Keyword: #civildefence

Civil Defence & Emergency
Te Rākau Whakamarumaru

In an emergency situation or event, civil defence is communities, organisations and government working together to get ready and get through it. Here you'll find details about hazards, alerts, our civil defence centres and local and regional civil defence updates.

What is Civil Defence?

Civil Defence is not one thing. It is communities, organisations and government working together to get ready and get through an emergency. We are all Civil Defence.

Civil Defence professionals are here to coordinate the emergency services, welfare service agencies, utility companies and the community during an emergency. But because you are Civil Defence too, you need to make sure you can take care of yourself and people you care about when there is an emergency.

Alerting

If a disaster happened now, would you be ready?

Due to its location and environment, New Zealand faces many potential disasters. In some cases, such as a weather related or volcanic disaster, there may be time for a warning.

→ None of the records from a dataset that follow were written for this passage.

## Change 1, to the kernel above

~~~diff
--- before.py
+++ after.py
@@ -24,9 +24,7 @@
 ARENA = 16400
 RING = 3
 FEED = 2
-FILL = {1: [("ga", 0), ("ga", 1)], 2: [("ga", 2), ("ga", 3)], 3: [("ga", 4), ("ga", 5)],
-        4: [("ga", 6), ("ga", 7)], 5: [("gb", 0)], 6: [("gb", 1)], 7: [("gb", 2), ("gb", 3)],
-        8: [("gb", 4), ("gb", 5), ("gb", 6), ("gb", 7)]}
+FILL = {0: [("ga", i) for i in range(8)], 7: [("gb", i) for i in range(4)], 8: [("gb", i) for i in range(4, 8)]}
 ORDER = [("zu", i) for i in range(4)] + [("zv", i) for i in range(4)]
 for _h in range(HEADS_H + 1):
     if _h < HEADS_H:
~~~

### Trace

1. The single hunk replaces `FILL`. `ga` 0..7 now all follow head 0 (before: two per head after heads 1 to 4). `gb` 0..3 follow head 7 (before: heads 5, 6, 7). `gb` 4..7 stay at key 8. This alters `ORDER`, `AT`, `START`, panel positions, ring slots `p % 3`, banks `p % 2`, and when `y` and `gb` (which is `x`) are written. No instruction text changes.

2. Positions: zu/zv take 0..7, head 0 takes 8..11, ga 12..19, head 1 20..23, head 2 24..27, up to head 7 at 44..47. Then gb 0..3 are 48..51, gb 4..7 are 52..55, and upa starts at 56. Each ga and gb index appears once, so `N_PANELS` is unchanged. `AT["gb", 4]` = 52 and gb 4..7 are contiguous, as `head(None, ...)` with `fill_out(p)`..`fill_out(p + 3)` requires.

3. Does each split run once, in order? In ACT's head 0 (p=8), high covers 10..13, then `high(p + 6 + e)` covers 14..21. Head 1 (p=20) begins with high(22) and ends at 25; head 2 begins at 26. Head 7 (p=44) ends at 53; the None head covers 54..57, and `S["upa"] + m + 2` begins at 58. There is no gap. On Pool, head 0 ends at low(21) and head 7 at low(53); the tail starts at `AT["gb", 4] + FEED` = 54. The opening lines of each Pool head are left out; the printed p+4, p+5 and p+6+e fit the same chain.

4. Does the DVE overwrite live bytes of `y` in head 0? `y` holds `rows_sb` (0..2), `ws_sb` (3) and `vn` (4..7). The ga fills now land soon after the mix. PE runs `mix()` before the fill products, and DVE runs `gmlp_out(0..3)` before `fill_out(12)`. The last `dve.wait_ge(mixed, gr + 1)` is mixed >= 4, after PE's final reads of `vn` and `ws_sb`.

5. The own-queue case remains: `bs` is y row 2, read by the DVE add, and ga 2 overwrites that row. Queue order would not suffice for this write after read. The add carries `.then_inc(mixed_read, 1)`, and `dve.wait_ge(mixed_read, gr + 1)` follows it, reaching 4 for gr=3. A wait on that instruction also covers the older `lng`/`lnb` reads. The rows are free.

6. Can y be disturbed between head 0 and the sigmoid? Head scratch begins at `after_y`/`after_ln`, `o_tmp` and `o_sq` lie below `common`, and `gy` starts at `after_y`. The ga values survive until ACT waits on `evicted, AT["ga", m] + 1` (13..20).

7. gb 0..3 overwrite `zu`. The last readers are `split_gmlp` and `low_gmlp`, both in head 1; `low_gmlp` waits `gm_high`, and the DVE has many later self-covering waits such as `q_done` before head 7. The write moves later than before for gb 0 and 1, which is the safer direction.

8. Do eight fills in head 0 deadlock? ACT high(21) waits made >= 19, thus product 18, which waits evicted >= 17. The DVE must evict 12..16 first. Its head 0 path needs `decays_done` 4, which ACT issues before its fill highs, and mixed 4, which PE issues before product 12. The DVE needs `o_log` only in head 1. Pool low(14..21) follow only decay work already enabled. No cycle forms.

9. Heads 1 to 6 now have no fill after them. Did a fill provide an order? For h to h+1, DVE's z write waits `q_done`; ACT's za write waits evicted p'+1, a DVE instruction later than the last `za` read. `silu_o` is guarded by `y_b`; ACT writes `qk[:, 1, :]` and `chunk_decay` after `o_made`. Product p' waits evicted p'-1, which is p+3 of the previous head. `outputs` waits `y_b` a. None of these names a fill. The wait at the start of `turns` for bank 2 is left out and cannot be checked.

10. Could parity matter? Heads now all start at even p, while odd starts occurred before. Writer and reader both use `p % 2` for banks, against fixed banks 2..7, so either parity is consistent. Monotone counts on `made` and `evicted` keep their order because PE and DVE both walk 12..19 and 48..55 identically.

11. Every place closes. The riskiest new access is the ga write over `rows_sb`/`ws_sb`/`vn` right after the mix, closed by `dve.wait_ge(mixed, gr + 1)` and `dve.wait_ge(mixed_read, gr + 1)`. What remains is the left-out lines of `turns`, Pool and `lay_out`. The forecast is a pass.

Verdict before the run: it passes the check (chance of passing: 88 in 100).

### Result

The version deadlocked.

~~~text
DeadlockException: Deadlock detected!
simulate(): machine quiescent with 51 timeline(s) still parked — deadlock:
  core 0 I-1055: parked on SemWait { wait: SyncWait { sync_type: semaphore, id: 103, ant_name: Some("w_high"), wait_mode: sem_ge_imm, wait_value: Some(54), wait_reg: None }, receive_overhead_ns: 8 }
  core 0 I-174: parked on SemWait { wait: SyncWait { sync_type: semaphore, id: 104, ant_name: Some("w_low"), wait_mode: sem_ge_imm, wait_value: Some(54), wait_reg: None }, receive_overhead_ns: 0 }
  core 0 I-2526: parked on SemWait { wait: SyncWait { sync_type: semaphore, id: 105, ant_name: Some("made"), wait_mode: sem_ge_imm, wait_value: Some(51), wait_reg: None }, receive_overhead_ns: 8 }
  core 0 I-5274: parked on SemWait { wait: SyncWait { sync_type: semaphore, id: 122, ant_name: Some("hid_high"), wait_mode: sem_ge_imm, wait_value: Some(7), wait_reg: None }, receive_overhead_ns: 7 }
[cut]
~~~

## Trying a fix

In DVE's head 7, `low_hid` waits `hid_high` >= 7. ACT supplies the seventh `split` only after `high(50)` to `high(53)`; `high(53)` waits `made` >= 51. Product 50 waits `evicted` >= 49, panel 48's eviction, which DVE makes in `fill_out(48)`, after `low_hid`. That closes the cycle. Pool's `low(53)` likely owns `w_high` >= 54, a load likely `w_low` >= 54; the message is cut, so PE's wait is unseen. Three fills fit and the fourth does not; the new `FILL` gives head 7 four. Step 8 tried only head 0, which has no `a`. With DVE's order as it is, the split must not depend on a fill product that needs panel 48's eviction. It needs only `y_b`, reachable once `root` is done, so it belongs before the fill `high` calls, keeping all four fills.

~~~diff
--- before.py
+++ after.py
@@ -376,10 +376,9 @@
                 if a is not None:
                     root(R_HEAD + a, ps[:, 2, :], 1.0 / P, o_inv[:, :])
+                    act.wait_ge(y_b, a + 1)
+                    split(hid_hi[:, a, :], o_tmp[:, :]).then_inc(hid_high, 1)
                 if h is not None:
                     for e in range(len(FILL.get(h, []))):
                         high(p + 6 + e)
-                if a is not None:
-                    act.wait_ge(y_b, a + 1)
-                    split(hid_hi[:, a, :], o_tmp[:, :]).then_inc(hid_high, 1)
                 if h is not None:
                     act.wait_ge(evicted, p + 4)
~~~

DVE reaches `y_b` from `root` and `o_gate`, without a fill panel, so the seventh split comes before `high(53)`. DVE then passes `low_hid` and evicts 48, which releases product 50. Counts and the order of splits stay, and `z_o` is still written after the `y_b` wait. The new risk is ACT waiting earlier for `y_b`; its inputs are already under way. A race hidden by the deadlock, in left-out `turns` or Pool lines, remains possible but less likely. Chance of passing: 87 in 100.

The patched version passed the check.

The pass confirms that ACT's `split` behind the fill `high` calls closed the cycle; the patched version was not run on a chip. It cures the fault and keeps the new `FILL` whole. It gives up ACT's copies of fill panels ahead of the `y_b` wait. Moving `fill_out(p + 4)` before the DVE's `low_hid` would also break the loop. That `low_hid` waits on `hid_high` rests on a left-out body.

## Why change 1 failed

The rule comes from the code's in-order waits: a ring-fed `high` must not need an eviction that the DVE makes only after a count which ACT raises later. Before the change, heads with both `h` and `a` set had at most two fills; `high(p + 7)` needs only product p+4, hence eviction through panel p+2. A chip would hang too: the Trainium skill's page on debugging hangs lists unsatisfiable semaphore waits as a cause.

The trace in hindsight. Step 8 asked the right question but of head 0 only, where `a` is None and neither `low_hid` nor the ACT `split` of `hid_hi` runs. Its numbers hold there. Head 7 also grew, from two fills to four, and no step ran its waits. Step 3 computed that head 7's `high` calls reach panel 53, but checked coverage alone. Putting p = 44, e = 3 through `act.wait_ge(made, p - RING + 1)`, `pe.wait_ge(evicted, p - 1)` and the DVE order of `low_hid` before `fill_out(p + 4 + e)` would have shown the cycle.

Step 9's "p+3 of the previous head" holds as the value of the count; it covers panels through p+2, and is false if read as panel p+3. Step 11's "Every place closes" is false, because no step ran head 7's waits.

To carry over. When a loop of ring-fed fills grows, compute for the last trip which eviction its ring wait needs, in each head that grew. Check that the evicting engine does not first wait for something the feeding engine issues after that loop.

But an earthquake or a tsunami close to land could strike without warning.  All disasters have the potential to cause disruption, damage property and take lives. So it's vital that you prepare now. The get ready get thru website will show you how to get ready, so you'll get through.

Get Ready

  1. Learn about disasters and how to keep safe
  2. Create and practice a household emergency plan
  3. Assemble and maintain emergency survival items
  4. Have a getaway kit in case you have to leave in a hurry

Civil Defence Centres

In a civil defence emergency, Ōtorohanga’s response is coordinated from the Civil Defence Centre at the Council Office in Maniapoto Street, Ōtorohanga. 

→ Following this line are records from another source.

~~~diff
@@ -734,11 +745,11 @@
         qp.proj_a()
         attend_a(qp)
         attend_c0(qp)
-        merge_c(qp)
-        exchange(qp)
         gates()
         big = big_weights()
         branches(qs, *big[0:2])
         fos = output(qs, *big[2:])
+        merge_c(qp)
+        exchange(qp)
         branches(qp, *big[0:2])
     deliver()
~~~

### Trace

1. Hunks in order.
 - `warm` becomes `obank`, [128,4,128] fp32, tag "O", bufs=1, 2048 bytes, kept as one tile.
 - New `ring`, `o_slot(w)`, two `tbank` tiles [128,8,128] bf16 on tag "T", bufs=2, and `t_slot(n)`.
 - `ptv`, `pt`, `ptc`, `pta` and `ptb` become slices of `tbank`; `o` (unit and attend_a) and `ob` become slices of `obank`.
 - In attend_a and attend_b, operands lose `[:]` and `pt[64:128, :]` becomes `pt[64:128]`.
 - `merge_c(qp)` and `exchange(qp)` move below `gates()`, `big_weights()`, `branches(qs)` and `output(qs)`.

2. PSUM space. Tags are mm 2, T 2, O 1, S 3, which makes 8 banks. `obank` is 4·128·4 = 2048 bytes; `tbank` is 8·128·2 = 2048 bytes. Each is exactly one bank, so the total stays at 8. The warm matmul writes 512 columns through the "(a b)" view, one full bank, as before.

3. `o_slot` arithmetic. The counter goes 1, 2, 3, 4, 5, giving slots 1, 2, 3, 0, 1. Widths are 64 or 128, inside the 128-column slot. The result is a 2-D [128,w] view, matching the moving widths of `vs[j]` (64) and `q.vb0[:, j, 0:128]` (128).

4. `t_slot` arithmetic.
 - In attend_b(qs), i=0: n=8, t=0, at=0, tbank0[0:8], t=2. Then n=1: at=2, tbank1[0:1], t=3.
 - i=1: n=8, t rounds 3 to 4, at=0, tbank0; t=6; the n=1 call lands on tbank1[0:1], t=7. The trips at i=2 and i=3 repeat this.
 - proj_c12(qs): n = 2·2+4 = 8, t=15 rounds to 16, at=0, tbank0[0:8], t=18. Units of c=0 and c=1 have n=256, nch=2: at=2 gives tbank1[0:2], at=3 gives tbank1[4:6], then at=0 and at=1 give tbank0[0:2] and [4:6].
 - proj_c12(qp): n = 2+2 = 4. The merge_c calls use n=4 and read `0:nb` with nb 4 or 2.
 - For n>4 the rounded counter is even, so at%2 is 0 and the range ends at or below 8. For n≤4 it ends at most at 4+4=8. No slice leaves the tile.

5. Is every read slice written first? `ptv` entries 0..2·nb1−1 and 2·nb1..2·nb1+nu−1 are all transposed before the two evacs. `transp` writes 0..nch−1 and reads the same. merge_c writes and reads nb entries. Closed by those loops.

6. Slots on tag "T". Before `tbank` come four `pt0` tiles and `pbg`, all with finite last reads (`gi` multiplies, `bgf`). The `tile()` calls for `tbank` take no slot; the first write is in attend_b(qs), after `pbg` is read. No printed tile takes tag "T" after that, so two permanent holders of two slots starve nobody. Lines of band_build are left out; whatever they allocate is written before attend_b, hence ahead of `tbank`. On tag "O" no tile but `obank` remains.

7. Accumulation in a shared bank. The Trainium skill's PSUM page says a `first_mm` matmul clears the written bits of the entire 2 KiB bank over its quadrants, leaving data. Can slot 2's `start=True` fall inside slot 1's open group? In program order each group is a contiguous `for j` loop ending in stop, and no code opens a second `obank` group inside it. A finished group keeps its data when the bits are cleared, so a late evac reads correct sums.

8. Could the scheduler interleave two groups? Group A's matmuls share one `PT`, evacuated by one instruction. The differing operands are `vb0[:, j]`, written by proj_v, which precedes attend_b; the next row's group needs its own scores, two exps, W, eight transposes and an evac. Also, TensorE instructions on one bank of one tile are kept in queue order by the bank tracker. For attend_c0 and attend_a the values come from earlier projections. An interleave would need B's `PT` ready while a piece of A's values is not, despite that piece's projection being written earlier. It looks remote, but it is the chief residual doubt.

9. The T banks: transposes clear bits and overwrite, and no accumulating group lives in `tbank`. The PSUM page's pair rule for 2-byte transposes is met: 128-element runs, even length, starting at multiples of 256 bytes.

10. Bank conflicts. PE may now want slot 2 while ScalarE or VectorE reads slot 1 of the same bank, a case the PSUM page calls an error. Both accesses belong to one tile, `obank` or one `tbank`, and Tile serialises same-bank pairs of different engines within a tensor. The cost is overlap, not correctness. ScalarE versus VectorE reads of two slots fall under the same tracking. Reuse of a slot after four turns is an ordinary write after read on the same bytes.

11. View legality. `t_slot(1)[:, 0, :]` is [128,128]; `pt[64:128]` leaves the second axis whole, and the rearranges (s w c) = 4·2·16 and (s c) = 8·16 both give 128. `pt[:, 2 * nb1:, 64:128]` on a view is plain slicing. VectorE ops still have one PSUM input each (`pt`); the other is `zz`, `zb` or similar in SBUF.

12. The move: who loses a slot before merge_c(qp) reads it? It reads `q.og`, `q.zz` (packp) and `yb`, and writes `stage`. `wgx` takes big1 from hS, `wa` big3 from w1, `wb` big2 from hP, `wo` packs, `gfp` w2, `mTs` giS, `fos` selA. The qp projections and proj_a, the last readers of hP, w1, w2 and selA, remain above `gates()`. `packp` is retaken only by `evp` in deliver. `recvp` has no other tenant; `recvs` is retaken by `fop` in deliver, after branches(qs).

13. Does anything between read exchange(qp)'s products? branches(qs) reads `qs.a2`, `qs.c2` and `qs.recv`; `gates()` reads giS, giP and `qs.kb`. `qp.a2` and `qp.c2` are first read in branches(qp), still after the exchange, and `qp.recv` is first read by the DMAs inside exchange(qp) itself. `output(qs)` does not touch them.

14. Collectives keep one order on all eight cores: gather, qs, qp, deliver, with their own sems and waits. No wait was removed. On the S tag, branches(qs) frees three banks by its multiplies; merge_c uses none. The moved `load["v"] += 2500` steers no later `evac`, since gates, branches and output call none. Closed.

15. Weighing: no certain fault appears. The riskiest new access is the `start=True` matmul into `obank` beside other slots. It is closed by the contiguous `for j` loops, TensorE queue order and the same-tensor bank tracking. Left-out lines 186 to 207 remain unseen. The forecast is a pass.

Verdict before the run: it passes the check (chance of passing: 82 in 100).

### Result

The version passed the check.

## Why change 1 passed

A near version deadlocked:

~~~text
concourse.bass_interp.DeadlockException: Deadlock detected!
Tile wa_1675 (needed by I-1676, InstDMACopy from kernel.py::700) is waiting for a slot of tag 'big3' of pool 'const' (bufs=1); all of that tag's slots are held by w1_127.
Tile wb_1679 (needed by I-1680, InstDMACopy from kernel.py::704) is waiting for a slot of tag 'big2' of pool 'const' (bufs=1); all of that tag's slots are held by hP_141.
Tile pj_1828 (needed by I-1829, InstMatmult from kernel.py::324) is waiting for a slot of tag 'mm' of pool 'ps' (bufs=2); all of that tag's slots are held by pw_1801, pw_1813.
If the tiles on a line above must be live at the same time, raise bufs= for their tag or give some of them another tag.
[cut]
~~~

The Council building has a standby generator to ensure that power disruptions do not hinder the response effort and also has communications equipment, which provides alternate forms of communication in case any telecommunications network is disrupted or overloaded.

A minimum of two exercises a year are held at the Centre to ensure that our staff are ready to respond to any emergency if required.

A Civil Defence Centre has also been set up at Kāwhia (either at the Kāwhia School or Kāwhia Sports Club) to respond to any emergency that will impact on the Kāwhia and Aotea Communities.

Hazards

Floods are New Zealand's number on hazard in terms of frequency, losses and declared civil defense emergencies. Of all emergencies declared since 1963, over 70% have been flood-related. Every afternoon, MetService publishes a Severe Weather Outlook for all of New Zealand for the upcoming three days.

Major storms affect wide areas and can be accompanied by strong winds, heavy rain or snowfall, thunder, lightning, tornadoes and rough seas. They can cause damage to property and infrastructure, affect crops and livestock, disrupt essential services, and cause coastal inundation.

Earthquakes happen every day in New Zealand. Instruments record the ground shaking from over 20,000 earthquakes in and around the country each year. Most are too small to be noticed, but between 200 and 300 are big enough to be felt. On a world scale, seismicity (earthquake activity) in New Zealand varies from moderate to very high. In the past couple of decades, we have seen that damaging quakes can occur almost anywhere in New Zealand.

If an earthquake occurs, drop to the floor, take cover under a stury piece of furniture, and hold on to that leg of the furniture.

Landslides are a serious geological hazard throughout much of New Zealand. A landslide is the movement of rock, soil and vegetation down a slope. Landslides can range in size from a single boulder in a rock fall to a very large avalanche of debris with huge quantities of rock and soil that can be spread across many kilometres.